Can a Testamentary Trust be changed after the death of the Testator should it be necessary to do so?
Trusts are estate-planning tools that can replace or supplement Wills; they also help to manage property during life. In simple terms, to set up a Trust, one-person transfers property to a second person to be held for the benefit of the third. The person who transfers the property is called the “Grantor” or the “Settlor”. The recipient of the property is called the “Trustee”; and they are the persons/entities who take legal title of the transferred property. A Trustee may also be a beneficiary – provided they are not the only beneficiary.

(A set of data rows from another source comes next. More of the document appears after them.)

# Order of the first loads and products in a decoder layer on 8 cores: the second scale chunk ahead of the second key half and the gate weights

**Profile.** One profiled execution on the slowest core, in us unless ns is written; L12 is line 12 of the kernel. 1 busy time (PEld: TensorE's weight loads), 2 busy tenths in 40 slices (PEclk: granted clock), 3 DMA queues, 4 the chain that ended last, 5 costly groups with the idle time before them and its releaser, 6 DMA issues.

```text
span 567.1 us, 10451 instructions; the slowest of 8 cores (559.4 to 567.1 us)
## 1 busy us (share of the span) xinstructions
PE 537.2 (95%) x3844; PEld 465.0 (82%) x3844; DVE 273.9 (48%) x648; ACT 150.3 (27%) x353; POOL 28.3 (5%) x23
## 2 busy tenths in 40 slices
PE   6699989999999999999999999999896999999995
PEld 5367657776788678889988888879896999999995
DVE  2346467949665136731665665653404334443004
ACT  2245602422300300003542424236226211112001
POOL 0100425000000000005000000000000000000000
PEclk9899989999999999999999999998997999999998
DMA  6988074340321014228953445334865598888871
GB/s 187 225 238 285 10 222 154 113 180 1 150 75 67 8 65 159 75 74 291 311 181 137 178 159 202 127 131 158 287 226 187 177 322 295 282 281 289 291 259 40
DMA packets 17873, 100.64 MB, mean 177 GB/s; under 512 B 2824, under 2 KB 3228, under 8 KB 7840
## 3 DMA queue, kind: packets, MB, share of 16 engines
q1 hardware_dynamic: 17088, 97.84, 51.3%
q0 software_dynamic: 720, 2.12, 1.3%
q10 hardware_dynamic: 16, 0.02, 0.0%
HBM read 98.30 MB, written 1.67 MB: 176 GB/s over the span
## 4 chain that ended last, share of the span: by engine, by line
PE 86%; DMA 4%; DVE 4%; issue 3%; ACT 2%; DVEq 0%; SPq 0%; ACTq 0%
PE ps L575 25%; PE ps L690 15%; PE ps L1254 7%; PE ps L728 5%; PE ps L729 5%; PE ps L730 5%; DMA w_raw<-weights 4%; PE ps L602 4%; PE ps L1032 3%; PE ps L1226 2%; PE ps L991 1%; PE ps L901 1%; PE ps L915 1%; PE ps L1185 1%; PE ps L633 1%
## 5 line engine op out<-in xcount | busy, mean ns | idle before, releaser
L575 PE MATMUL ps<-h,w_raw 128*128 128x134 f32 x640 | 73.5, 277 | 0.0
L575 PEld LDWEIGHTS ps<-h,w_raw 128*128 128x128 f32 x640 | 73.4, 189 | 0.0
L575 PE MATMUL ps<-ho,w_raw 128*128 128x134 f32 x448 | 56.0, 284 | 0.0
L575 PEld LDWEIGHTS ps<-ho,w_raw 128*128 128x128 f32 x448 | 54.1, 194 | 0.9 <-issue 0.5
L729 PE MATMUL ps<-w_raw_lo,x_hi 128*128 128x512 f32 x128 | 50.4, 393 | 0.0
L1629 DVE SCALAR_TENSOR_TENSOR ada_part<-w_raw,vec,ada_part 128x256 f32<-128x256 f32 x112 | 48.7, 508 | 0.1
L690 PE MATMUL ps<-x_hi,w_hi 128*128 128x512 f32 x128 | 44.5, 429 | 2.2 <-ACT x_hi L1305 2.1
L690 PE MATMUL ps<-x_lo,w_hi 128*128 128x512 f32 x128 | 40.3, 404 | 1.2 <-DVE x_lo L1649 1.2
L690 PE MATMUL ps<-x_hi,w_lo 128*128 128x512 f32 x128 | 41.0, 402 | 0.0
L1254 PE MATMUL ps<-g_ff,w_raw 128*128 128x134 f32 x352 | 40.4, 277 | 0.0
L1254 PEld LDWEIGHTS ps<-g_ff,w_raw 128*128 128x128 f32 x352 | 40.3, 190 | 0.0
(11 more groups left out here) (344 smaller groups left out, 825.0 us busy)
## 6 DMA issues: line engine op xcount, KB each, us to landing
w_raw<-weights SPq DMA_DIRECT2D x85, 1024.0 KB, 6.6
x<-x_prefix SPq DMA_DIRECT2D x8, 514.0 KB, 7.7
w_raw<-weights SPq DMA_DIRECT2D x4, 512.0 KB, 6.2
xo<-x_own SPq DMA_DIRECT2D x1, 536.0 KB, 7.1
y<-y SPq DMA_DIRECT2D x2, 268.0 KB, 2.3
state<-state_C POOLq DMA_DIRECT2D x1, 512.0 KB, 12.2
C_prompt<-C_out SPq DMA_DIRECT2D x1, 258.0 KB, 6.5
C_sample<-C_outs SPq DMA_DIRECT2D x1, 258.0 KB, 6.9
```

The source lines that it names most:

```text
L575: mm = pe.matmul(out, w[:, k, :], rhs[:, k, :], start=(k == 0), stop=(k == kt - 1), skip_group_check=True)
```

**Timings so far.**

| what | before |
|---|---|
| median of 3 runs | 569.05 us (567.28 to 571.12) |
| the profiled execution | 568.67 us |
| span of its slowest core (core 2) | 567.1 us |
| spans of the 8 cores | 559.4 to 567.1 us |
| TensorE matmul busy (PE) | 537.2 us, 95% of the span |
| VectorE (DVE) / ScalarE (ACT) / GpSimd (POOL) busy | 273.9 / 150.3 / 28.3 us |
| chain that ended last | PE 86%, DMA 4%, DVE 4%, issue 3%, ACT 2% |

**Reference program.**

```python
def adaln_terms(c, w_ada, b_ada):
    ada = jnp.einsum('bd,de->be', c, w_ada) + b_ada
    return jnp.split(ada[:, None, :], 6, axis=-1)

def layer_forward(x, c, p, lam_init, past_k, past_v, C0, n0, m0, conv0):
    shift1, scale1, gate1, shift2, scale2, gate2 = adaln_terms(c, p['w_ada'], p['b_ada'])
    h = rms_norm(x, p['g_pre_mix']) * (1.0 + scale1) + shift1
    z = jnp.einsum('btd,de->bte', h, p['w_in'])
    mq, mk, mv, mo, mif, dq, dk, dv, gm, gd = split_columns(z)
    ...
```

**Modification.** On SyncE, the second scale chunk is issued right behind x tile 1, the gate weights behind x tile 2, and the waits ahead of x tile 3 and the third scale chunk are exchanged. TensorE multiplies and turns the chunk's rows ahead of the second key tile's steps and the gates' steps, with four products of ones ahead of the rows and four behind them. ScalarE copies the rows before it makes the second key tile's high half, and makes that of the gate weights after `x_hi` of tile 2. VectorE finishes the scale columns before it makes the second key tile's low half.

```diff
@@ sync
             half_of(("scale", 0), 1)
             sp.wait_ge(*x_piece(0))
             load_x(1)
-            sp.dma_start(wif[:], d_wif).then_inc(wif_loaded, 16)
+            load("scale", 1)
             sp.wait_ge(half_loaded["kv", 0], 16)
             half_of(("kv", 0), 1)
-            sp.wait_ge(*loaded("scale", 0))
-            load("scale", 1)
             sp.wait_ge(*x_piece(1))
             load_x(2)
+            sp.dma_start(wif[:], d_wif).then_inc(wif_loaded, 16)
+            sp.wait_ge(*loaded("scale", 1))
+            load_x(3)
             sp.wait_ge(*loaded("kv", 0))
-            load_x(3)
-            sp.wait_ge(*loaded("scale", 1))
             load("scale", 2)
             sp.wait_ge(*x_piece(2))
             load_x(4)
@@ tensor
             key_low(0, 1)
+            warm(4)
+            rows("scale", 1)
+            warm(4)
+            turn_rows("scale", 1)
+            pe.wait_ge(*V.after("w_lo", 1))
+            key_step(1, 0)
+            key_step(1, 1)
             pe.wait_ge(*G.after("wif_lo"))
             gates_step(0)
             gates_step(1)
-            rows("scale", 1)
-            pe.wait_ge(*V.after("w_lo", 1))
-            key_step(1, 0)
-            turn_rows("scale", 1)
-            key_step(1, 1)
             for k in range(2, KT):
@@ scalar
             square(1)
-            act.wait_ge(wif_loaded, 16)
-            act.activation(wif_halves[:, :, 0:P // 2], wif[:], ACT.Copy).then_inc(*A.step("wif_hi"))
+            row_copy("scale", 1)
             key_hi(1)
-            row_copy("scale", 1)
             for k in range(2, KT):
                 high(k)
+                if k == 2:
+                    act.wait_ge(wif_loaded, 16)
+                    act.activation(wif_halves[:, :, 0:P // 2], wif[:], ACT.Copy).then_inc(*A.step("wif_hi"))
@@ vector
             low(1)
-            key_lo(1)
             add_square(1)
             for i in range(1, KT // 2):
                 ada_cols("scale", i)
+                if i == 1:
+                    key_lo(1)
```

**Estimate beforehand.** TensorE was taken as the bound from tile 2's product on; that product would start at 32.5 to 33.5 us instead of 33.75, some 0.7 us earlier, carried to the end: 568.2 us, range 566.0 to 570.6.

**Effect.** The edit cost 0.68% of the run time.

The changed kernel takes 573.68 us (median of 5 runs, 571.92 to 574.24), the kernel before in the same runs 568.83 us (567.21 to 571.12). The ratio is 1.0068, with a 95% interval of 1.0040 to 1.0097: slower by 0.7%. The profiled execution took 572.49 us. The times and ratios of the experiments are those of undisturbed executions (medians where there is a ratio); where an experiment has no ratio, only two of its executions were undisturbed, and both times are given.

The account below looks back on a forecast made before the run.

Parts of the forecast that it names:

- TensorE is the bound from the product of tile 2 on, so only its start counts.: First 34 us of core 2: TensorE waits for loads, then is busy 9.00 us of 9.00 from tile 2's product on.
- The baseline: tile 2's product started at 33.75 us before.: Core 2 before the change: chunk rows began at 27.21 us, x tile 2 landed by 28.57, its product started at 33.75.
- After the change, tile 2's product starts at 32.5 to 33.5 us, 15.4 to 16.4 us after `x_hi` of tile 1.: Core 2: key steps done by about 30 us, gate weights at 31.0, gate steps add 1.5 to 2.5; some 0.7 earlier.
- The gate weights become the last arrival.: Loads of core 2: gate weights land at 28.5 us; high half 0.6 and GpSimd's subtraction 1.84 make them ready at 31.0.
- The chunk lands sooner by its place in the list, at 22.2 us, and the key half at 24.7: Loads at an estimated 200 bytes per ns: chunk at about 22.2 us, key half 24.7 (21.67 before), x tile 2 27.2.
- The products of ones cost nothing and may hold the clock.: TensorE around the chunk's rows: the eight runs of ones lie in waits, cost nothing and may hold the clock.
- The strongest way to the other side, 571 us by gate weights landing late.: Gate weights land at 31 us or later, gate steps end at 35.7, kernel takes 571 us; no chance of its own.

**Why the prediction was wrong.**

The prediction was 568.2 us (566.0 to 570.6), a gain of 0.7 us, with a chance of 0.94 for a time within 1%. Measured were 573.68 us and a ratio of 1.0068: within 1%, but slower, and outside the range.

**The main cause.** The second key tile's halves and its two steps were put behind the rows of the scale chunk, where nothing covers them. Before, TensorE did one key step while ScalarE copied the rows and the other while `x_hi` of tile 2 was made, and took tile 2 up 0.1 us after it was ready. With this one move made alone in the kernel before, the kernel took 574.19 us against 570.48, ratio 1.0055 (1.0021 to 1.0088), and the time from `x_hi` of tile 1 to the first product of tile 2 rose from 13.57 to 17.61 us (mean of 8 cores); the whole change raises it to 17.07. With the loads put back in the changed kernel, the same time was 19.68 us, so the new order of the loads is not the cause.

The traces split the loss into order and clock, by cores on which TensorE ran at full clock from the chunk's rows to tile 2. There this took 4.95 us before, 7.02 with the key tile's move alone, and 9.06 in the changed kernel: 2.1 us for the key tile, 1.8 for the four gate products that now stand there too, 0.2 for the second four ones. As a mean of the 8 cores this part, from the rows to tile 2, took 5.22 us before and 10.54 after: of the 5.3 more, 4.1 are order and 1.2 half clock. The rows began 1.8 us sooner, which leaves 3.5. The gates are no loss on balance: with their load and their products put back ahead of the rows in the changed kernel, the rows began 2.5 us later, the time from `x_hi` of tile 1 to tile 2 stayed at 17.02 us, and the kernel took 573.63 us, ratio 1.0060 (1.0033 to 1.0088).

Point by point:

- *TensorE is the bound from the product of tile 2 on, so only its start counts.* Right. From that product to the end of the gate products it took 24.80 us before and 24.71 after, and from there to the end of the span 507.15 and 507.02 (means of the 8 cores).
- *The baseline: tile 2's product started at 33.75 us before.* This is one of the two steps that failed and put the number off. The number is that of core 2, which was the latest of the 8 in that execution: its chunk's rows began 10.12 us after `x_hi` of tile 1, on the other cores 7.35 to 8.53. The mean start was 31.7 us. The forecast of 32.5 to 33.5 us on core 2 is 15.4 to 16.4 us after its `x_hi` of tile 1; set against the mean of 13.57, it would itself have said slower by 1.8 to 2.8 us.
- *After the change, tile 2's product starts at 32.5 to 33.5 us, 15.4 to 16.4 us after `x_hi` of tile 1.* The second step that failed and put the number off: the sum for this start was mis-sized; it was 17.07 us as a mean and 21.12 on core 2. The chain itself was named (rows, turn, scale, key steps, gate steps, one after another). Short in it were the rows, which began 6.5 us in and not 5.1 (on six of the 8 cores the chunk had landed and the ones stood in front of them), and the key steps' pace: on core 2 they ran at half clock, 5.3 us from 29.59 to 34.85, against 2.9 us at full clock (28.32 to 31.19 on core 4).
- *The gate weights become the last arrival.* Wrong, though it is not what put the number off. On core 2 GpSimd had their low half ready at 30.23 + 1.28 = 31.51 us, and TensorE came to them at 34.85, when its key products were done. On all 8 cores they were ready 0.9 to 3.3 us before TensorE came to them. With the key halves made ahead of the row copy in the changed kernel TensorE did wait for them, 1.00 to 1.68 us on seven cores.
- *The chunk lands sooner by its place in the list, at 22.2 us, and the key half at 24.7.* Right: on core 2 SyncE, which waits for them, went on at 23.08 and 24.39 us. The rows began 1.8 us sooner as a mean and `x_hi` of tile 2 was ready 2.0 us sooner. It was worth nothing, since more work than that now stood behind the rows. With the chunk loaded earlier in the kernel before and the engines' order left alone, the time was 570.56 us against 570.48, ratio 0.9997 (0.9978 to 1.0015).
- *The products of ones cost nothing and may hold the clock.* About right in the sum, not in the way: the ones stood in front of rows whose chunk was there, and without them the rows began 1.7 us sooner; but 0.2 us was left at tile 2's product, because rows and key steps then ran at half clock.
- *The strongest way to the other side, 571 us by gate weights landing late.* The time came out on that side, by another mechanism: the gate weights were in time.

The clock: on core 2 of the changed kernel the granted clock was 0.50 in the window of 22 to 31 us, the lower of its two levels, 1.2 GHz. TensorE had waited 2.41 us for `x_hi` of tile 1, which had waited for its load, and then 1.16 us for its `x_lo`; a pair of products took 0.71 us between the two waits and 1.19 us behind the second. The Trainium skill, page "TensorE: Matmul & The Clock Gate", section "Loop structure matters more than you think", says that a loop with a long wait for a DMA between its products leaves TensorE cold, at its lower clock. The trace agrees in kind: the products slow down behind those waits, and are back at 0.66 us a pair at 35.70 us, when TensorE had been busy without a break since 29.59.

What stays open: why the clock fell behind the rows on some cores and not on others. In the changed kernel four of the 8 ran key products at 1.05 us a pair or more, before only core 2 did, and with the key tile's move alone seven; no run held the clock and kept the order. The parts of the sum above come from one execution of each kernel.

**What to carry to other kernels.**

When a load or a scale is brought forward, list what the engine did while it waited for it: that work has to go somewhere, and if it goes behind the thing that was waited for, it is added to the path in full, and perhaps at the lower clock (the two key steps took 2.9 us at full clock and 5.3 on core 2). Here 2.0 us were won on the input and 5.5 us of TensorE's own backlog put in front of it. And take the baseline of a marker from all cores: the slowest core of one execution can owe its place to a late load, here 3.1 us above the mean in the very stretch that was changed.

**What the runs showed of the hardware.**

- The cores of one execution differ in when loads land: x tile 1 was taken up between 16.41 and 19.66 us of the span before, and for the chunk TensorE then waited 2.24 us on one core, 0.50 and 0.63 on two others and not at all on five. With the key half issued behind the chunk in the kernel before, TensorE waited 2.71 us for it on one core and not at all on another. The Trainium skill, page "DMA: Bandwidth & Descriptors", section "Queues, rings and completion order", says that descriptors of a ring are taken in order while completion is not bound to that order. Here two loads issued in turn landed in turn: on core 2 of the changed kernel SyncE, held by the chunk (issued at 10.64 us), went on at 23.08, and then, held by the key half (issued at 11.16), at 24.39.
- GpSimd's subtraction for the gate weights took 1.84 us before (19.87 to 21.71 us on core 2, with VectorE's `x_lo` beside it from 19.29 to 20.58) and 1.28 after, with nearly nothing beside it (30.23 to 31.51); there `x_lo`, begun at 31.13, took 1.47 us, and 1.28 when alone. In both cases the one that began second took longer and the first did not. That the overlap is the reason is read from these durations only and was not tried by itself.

A Testamentary Trust or Trust Mortis Causa is thus a Trust which is established in a Will and comes into effect upon the death of the Testator (founder) of the Will.  Instead of your assets passing directly to your beneficiaries, they pass into a Trust. Because a Trust allows the Grantor to specify conditions for receipt of benefits, as well as to spread payment of benefits over a period of time instead of making a single gift, many people prefer to include a Trust in their Wills to reinforce their preferences and goals after death.
Such Trusts are typically used to protect the interests of minors or dependants who are unable to take care of themselves. Some or all of the assets in the estate are moved to the Trust on the death of the Testator.  The Trust is then administered by Trustees on behalf of the beneficiaries, who are more often than not the Minor Children or other dependants of the deceased.   The appointed Trustees administer the Trust in terms of the Will until the Trust terminates, usually after a predetermined period or at a determined event, such as a Minor turning 18, or the death of an income beneficiary. If for any reason the Will is invalid, the Trust won’t come into effect.

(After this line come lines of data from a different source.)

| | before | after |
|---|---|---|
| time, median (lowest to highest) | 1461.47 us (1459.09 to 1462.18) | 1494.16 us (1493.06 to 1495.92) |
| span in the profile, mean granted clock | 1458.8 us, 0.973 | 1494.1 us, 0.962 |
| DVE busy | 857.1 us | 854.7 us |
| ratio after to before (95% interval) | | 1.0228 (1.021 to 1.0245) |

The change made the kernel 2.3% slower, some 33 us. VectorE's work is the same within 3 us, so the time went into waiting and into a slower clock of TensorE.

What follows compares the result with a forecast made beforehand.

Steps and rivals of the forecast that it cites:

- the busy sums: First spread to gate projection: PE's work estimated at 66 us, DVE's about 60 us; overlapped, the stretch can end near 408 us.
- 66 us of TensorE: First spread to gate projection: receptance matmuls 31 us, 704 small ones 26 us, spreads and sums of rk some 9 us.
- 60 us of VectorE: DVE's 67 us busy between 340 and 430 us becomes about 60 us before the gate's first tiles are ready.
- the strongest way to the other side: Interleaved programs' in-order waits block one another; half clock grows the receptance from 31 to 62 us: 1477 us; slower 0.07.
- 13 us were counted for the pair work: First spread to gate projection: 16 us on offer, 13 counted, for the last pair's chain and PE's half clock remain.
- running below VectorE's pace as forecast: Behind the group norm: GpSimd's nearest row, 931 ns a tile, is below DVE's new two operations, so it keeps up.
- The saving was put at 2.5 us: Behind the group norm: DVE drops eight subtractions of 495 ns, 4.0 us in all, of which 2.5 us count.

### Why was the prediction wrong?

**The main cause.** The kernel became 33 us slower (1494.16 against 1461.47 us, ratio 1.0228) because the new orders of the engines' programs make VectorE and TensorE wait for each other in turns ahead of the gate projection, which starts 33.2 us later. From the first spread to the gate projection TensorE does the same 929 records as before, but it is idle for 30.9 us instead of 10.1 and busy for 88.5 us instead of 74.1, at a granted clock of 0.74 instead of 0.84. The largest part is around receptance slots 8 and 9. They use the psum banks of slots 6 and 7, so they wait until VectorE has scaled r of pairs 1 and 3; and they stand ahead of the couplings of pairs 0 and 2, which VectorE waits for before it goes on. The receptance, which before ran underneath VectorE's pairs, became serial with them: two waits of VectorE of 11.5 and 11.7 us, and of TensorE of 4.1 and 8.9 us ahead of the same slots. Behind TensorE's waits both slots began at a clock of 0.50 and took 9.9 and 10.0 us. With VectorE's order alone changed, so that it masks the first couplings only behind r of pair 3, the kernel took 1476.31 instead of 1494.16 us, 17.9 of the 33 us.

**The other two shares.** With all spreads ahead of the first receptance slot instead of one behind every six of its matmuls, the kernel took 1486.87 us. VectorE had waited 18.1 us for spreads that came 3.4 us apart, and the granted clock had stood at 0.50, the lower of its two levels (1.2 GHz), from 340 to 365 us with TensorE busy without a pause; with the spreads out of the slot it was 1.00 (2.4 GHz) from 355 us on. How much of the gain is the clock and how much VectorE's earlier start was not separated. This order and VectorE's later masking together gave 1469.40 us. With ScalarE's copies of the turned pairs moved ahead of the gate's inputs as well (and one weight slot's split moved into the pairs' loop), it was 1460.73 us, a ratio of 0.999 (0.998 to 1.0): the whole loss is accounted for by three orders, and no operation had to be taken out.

As a rule of thumb the terms of a Testamentary Trust cannot be amended after death. The Trust Property Control Act 57 of 1988 (“the Act”) does however grant our Courts the power to amend a Trust Deed; where, for example, a provision brings about consequences which in the opinion of the Court, the founder of a Trust did not contemplate or foresee. This hampers the achievement of the intention of the founder and prejudices the interest of the beneficiaries or, becomes in conflict with the public interest.
An example of this power was recently decided by the Court in Hanekom v Voigt 2016 1 SA 416 (WCC), where they found that a variation of the provisions of a Testamentary Trust (brought about by agreement between the Trustee and the beneficiaries) was valid. Despite the fact that a Trust is of testamentary origin, it does not prevent the Trustees and beneficiaries from agreeing to an amendment. The Court further found that if the Testamentary Trust also confers upon a Trustee the power to decide when to terminate the Trust; it also implies that the Trustee has the power to amend the Trust Deed.
The provisions of the Act which requires a Trustee to, in exercising their powers, act with the care, diligence and skill which can reasonably be expected of a person who manages the affairs of another, still applies; and should a Trustee decide to amend the provisions of the Trust, the Trustee needs to exercise their authority in accordance with the Act.
It is therefore possible that your Trust provisions may be varied after your death.